On the regs I was measuring 27V or so going in, 25V coming out.

I'm not sure what you mean, that just seems bananas with with the 2x9v transformer.  Let's make sure we're on the same page, with the correct transformer you should be measuring 18vac coming into the psu on each of the secondaries (measured from the secondary to the ct) and then coming out, +18vdc from the + pad to the 0 pad and -18vdc from - pad to 0 pad (where you have the black, green, and white wires)


 
Bananas indeed. We are on the same page as far as the measurements go. When I took the first voltage measurements on the PSU output, I put my black probe on the 0V, and the red on the + wire, but couldn't get a reading at all. Then I tested from the ouput leg of the regulators to the end of the wires, and got my +25V. Then I measured the V going into the regulator input, and it was around 27V or so. This could just be me not taking proper measurements (probably), but when I hooked my meter up properly to the PSU output (neutral/+, neutral/-), no matter how I set the DC range, it would not read. Maybe I damaged a solder pad in there. I had a solder bridge to fix at one point, and I could have lifted the pad on the 0V output.

I need to check, but I am pretty sure I was getting positive voltage of the negative regulator. I'll double check that though. It was late, and I was one confused/frustrated dude.
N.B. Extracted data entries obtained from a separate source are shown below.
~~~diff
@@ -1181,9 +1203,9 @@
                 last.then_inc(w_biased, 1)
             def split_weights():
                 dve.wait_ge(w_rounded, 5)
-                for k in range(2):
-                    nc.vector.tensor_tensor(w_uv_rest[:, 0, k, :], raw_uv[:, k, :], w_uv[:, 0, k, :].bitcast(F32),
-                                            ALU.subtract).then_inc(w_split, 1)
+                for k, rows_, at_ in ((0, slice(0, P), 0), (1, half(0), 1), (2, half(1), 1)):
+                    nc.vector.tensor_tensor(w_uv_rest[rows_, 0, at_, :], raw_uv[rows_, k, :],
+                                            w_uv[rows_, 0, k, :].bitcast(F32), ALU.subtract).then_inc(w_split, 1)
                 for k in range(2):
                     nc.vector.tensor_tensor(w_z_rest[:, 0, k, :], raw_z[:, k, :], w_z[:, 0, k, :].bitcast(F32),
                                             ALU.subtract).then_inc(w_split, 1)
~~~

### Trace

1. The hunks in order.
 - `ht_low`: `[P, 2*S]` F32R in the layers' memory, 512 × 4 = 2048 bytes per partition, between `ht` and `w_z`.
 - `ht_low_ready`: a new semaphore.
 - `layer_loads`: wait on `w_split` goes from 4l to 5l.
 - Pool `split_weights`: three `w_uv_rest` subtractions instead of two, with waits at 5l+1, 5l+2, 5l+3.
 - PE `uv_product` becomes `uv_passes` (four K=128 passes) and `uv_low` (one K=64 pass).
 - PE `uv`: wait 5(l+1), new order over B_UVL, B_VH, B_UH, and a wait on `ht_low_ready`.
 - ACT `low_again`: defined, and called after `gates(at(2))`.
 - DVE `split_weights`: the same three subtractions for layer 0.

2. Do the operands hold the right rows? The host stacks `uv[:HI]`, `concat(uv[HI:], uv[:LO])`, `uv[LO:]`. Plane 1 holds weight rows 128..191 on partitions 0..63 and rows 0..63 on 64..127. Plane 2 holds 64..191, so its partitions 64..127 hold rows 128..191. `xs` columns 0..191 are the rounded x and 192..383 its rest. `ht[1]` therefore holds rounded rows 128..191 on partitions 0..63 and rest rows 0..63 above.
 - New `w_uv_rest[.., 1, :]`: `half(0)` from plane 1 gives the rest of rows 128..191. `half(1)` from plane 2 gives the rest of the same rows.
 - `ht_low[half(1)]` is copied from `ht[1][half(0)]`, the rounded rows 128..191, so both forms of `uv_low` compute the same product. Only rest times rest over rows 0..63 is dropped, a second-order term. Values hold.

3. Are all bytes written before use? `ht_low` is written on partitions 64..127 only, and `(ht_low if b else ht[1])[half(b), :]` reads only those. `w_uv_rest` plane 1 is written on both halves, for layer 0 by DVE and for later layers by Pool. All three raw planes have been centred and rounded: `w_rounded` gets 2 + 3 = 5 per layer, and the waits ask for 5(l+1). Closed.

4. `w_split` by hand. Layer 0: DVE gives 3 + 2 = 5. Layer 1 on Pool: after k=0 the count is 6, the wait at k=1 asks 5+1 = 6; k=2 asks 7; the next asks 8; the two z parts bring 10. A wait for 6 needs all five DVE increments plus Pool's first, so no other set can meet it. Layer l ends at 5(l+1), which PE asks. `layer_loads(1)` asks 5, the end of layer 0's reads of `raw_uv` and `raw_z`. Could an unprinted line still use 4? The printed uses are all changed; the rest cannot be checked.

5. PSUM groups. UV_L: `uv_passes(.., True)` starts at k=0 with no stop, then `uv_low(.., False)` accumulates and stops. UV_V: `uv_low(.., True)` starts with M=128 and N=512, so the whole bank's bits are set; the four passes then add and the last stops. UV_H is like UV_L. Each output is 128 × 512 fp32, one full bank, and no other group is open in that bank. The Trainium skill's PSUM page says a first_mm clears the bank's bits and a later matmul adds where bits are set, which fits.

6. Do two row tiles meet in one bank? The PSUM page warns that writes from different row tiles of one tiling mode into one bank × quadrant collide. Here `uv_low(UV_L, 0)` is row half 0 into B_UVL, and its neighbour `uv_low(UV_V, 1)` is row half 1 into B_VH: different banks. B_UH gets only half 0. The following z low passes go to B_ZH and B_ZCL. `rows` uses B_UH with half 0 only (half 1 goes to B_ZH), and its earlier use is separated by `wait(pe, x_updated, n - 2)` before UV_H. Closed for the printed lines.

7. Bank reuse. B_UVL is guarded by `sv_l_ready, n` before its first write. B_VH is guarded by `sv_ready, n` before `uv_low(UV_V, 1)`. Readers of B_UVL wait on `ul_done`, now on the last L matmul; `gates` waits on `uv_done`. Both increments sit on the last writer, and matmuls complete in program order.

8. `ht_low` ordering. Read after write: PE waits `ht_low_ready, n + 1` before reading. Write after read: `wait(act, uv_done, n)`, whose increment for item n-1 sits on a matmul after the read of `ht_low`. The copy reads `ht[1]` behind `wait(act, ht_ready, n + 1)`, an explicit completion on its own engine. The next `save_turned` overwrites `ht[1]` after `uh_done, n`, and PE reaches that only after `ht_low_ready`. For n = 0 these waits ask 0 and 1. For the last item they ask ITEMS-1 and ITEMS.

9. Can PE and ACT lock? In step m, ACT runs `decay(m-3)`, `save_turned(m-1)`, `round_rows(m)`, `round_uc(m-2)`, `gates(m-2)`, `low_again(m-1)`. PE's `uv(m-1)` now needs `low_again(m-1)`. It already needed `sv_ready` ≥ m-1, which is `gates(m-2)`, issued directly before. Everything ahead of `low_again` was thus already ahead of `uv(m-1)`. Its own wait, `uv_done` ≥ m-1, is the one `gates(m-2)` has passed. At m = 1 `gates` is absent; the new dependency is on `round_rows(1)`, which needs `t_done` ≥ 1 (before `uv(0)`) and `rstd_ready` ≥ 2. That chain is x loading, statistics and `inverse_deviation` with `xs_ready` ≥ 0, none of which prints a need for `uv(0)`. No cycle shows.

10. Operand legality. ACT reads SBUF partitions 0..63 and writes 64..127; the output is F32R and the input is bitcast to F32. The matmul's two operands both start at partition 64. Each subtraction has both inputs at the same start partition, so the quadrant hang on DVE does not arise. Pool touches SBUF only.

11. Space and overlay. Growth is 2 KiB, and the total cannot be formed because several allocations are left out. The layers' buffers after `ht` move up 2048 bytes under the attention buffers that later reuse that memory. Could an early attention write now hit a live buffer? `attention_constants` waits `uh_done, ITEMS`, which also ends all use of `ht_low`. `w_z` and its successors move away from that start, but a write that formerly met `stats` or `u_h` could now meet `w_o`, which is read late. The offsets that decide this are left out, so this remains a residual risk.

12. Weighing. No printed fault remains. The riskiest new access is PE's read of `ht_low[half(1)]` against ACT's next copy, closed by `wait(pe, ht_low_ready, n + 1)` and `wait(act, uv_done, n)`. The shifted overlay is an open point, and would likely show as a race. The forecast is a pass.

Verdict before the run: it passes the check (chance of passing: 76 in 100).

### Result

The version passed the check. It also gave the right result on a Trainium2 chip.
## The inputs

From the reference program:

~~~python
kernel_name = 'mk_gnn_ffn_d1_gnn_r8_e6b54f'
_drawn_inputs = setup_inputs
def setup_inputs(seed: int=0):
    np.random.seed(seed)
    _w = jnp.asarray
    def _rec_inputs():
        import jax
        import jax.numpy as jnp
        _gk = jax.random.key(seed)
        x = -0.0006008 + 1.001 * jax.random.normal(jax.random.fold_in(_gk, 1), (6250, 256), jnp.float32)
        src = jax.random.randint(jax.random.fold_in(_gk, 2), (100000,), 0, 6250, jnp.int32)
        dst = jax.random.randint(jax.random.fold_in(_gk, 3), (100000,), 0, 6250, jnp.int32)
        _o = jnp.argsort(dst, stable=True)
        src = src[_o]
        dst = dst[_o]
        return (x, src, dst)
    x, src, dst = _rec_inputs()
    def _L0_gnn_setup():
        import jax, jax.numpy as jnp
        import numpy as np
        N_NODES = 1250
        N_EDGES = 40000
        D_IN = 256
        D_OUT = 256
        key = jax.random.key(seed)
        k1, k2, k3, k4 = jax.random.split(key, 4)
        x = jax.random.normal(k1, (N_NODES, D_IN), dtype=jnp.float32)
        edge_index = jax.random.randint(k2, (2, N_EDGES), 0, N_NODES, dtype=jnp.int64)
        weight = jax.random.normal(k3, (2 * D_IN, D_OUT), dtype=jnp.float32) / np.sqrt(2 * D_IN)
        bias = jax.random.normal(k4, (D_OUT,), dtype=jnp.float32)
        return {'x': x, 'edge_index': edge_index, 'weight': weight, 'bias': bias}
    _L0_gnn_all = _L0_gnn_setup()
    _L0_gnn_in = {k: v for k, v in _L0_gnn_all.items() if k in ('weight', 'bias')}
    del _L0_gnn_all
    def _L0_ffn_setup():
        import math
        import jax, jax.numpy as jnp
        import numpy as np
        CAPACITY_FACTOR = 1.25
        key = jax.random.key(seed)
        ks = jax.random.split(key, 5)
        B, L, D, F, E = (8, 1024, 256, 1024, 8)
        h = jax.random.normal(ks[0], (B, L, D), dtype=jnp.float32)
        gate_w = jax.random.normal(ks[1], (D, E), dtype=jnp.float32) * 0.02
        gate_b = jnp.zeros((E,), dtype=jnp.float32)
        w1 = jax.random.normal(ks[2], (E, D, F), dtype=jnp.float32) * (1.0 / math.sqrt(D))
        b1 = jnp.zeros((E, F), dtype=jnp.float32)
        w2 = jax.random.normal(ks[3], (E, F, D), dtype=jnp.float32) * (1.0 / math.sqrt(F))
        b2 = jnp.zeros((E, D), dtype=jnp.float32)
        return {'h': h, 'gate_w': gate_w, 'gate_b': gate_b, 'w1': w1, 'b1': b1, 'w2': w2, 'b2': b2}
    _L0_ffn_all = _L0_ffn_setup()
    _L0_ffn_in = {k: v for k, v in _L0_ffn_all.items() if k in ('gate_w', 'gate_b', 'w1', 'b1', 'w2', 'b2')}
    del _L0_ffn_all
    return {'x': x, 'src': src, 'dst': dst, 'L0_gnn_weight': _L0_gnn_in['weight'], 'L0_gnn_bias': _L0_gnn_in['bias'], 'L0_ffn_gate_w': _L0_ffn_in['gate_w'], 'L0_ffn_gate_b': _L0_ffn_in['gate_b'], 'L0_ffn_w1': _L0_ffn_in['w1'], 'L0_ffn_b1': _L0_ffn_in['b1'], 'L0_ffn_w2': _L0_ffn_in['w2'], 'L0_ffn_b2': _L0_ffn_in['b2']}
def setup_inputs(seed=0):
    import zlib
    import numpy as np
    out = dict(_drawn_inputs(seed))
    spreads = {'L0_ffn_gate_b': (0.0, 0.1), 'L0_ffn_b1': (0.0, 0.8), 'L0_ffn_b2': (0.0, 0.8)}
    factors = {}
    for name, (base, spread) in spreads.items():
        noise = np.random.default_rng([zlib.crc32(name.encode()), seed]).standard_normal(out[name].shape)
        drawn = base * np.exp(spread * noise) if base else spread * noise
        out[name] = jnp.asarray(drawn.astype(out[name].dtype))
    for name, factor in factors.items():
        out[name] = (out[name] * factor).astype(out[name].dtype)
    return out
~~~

Thanks for all your help so far Substitute. I'll reconnect and double check all my measurements before going further. I was going to redo the whole thing, but then I won't know what I did wrong.
 
I'm not quite ready to fire these up yet, still need to order meters, but I wanted to go over which trimmers do what since they're not labeled on the boards.  Comparing the board to the schematic it's not too hard figure out, but I thought it would be handy to have a list to look at during calibration.  Please correct me if I'm wrong.

la4-trimmers.jpg


1) common mode adjust R4
2) zero adjust R51
3) meter tracking R49
4) threshold trim R57
5) ratio R34
 
Insomnia, I'll hook mine up tomorrow afternoon and take some measurements on the regulators and what not for comparison.  What are you using for a meter?  I mean what dmm are you using?

 
I am using a Victor VC9801A that I bought from Lees Electronics in Vancouver.

Heres the link:

http://www.leeselectronic.com/catalog/product_info.php?cPath=15_16&products_id=7848
 
I just got home from work and decided to tackle this thing. I inspected the PSU output wires, and I found that the solder pad for the 0V had indeed lifted off of the board. After repairing this with some solid core copper wire, I tested again. I am now getting -12 and +12 which is much more sane. I think this may have also been the cause of my blown fuses.

Just have to put the right transformer in and test it again. Should I replace the regulators anyways?

Thanks for all the help!

By the way substitute, I checked out your MILA. Looks pretty sweet! I haven't had a chance to check out your sound file yet, but I'll try in the next couple of days.